• EXERCISE PROMPT
Copy each line of the material in which the word "sent" appears.

• DATA EXTRACT
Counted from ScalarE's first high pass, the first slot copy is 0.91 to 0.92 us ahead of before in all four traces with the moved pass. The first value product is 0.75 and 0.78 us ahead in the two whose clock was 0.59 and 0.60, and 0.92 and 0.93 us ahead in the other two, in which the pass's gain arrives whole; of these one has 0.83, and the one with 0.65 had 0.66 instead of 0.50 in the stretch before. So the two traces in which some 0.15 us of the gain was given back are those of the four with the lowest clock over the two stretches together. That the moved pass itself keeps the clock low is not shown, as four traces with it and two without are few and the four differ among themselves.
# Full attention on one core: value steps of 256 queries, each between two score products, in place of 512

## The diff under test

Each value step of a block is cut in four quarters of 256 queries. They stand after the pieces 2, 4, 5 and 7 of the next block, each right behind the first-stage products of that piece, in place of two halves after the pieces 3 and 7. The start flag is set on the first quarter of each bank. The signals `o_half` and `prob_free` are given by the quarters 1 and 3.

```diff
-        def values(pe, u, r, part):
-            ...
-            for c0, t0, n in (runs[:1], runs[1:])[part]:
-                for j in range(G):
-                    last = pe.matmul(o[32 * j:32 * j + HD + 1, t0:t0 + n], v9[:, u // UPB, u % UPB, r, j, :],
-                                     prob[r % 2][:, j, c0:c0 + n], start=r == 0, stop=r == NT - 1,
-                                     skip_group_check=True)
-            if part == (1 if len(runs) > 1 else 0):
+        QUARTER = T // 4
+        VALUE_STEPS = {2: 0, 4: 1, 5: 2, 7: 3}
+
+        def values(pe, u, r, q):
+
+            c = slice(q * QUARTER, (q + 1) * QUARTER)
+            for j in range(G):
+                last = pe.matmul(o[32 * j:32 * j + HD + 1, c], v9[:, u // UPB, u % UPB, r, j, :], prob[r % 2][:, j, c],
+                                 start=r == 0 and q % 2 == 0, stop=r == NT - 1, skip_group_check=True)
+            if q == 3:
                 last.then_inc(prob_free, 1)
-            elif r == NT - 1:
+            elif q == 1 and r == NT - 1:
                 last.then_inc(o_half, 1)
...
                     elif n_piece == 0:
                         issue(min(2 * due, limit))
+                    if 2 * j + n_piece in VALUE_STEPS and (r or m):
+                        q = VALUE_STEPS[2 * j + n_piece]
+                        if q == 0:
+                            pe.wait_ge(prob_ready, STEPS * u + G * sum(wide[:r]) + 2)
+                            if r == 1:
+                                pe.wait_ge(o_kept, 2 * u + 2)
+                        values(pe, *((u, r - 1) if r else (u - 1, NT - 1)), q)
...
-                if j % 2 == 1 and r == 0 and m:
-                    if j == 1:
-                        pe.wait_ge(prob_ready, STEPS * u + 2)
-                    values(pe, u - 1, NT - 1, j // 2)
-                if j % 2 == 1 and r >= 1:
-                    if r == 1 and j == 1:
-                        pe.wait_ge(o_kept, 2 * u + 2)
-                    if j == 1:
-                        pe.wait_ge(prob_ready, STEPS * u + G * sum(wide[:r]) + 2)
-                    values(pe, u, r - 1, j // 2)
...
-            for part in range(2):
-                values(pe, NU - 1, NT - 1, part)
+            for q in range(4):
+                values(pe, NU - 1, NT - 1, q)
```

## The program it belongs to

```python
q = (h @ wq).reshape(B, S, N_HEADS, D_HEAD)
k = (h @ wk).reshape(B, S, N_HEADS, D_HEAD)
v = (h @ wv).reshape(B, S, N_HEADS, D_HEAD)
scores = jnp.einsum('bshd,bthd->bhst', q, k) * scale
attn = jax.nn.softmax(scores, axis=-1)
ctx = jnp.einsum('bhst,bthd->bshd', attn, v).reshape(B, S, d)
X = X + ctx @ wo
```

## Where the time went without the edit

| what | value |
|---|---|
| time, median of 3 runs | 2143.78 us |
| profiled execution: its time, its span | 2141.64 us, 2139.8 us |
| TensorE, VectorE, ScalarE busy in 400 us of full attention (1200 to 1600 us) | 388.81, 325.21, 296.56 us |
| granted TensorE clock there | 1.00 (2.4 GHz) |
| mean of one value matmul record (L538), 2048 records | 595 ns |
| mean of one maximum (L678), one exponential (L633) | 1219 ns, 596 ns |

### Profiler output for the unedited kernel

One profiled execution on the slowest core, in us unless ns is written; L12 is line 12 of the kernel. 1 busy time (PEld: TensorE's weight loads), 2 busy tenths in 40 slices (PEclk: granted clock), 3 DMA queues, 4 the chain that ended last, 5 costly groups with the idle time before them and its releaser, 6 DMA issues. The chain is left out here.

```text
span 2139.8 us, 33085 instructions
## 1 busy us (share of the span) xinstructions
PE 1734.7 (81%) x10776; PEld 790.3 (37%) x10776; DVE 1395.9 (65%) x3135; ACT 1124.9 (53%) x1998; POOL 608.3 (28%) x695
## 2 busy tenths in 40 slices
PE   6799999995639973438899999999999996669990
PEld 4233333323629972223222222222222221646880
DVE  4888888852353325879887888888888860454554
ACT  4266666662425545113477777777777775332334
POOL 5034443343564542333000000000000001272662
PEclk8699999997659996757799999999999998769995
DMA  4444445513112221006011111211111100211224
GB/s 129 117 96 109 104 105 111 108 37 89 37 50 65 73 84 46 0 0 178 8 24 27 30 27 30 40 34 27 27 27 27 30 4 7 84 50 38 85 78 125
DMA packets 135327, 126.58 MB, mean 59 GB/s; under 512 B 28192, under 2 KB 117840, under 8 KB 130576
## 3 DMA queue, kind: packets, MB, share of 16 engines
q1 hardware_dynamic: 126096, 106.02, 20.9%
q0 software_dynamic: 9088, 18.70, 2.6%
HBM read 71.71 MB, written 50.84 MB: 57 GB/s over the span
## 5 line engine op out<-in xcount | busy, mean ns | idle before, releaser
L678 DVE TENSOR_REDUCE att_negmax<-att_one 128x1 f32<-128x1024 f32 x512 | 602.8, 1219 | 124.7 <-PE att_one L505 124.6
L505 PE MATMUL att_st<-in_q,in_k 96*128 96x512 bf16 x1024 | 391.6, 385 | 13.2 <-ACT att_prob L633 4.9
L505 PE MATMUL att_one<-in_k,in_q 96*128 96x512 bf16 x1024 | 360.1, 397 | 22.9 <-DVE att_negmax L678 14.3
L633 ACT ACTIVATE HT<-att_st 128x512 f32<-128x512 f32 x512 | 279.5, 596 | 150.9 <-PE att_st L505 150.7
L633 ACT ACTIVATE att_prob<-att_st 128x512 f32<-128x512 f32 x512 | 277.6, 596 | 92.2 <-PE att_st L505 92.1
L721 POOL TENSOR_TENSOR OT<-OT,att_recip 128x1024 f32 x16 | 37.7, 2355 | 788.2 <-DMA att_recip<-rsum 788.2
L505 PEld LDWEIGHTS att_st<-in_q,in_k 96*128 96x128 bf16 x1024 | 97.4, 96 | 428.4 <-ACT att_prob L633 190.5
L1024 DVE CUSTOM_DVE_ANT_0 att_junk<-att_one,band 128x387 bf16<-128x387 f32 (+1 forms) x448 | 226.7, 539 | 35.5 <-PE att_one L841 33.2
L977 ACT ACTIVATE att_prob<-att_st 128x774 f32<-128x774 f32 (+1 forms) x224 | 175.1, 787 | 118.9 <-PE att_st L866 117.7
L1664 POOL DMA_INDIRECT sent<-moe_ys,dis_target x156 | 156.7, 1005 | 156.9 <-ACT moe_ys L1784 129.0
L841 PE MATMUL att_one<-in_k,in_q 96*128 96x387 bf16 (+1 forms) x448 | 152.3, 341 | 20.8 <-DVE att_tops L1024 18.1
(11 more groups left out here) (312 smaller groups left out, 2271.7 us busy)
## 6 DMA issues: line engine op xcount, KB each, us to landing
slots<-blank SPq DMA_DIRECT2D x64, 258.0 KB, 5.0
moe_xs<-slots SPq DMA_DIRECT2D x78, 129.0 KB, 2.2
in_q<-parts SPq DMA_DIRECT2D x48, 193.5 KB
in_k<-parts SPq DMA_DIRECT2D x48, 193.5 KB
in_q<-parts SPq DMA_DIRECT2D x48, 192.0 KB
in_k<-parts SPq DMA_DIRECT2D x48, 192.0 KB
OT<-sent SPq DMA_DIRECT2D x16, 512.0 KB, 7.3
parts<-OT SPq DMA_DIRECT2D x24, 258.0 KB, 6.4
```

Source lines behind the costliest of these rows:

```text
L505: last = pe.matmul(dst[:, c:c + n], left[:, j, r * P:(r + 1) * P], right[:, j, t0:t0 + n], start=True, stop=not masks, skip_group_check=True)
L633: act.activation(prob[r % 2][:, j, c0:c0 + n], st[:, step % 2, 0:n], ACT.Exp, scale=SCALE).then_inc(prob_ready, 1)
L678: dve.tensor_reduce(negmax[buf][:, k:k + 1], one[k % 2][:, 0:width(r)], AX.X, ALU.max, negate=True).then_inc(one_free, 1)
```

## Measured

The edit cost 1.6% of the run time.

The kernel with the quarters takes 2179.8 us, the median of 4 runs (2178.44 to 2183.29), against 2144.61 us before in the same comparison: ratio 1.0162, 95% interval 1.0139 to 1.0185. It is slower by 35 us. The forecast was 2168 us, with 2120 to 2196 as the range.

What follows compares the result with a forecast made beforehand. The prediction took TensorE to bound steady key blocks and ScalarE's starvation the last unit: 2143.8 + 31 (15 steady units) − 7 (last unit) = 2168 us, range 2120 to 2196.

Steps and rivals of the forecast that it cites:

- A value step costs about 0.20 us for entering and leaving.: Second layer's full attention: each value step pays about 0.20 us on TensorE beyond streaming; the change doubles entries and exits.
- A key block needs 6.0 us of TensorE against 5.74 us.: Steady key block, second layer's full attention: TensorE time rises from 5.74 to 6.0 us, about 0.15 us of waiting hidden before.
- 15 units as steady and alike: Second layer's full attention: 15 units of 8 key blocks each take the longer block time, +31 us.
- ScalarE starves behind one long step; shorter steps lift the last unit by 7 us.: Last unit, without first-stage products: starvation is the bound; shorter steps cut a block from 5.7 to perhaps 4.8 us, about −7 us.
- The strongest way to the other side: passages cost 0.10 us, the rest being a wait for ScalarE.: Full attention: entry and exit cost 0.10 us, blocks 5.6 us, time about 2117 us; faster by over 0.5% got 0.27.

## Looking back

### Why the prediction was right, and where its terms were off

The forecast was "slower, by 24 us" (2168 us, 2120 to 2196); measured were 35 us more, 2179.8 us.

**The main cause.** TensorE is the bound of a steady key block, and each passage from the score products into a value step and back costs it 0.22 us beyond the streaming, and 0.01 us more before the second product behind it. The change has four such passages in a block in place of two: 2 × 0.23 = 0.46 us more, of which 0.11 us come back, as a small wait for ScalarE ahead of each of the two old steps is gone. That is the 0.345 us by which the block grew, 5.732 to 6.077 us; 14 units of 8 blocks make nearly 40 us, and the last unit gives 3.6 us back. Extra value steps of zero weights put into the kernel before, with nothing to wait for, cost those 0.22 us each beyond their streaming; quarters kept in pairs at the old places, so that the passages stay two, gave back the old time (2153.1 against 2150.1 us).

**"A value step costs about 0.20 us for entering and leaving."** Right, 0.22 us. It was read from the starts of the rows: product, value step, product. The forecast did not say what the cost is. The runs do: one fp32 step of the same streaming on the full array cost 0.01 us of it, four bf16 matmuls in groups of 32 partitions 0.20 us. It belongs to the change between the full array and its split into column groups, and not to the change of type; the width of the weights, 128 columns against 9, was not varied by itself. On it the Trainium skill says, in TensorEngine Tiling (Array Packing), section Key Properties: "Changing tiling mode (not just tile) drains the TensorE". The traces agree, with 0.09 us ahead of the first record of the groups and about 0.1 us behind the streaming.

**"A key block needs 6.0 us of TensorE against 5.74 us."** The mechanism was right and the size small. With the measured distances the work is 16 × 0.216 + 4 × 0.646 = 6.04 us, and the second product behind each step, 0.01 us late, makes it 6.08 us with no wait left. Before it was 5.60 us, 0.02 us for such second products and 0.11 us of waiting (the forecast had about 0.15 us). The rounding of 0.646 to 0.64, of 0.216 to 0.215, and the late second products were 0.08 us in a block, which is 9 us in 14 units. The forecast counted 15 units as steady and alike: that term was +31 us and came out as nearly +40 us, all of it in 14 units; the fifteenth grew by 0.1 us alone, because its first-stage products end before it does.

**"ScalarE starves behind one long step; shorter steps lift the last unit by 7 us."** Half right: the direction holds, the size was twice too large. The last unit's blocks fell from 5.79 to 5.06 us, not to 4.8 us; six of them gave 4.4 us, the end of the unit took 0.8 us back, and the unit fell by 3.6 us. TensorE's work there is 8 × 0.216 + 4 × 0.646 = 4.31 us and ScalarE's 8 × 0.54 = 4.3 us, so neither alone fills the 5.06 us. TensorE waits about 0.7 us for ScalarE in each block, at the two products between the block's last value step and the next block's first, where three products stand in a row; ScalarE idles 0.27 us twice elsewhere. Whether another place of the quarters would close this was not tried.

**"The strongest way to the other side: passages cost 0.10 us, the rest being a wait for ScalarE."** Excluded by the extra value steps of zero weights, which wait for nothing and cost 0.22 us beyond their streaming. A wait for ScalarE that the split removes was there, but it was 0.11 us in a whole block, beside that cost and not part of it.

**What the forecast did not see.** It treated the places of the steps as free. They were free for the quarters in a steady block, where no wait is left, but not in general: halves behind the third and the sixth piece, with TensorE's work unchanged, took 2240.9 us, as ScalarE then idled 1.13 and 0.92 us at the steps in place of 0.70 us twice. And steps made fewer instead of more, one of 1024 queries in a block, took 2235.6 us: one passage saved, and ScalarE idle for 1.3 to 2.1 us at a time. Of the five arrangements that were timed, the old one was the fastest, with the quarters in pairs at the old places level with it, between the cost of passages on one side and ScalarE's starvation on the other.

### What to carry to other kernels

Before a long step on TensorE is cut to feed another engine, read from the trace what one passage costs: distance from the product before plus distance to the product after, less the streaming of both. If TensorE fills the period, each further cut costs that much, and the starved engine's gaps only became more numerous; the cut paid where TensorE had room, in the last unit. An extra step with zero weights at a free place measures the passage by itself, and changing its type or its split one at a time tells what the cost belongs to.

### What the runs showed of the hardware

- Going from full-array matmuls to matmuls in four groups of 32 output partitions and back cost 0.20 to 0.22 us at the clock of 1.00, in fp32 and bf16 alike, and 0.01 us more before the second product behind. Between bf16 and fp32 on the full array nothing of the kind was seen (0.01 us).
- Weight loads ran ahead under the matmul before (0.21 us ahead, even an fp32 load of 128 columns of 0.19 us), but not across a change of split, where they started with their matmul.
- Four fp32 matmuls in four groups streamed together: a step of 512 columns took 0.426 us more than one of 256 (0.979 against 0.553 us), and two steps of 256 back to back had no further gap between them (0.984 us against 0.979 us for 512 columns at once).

--

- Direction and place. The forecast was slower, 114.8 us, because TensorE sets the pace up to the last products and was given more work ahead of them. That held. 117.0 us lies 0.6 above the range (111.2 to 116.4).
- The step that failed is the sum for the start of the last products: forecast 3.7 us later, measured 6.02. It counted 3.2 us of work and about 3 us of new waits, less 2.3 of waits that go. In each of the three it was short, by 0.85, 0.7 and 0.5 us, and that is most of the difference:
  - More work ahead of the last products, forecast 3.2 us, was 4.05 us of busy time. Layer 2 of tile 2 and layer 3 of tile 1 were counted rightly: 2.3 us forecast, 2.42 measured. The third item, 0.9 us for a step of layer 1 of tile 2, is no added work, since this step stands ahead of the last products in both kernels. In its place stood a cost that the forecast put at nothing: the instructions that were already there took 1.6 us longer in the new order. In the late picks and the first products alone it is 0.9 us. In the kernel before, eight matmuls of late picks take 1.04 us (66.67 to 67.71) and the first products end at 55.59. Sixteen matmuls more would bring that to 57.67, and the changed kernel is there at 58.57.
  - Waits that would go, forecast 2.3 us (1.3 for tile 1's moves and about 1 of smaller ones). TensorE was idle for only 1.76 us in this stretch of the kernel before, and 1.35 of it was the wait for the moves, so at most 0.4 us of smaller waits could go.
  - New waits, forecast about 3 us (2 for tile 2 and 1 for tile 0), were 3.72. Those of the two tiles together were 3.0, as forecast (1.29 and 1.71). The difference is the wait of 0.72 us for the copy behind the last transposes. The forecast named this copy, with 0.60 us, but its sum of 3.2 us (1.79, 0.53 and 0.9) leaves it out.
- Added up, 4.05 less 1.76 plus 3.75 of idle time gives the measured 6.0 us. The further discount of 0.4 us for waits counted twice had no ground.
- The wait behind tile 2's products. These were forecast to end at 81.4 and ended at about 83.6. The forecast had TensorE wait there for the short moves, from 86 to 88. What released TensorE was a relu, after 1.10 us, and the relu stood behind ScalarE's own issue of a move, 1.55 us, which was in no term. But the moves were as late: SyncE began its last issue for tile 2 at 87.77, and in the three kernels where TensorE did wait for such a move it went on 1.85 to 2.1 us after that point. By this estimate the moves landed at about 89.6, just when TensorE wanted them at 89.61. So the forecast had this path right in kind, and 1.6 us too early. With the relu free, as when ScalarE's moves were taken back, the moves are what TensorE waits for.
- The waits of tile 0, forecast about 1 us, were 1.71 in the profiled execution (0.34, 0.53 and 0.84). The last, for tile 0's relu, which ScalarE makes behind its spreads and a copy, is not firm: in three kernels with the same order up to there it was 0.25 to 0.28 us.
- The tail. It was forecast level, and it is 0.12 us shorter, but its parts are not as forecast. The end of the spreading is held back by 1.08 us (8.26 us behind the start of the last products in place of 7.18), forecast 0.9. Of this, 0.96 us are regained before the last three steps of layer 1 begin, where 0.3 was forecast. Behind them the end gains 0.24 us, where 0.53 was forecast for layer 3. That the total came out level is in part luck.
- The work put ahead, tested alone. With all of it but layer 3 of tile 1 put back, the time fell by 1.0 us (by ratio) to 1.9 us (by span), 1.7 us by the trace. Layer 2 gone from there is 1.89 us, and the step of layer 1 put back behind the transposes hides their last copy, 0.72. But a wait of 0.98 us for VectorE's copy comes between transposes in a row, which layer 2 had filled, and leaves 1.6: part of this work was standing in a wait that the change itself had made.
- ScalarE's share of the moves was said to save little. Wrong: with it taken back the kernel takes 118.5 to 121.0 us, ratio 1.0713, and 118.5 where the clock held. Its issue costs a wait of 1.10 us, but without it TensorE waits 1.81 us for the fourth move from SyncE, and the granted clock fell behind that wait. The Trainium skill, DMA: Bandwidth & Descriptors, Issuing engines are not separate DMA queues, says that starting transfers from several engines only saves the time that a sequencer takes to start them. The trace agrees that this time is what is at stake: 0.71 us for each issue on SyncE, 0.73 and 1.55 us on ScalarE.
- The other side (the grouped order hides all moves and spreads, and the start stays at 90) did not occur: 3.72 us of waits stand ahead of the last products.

• WRITTEN ANSWER
L1664 POOL DMA_INDIRECT sent<-moe_ys,dis_target x156 | 156.7, 1005 | 156.9 <-ACT moe_ys L1784 129.0
OT<-sent SPq DMA_DIRECT2D x16, 512.0 KB, 7.3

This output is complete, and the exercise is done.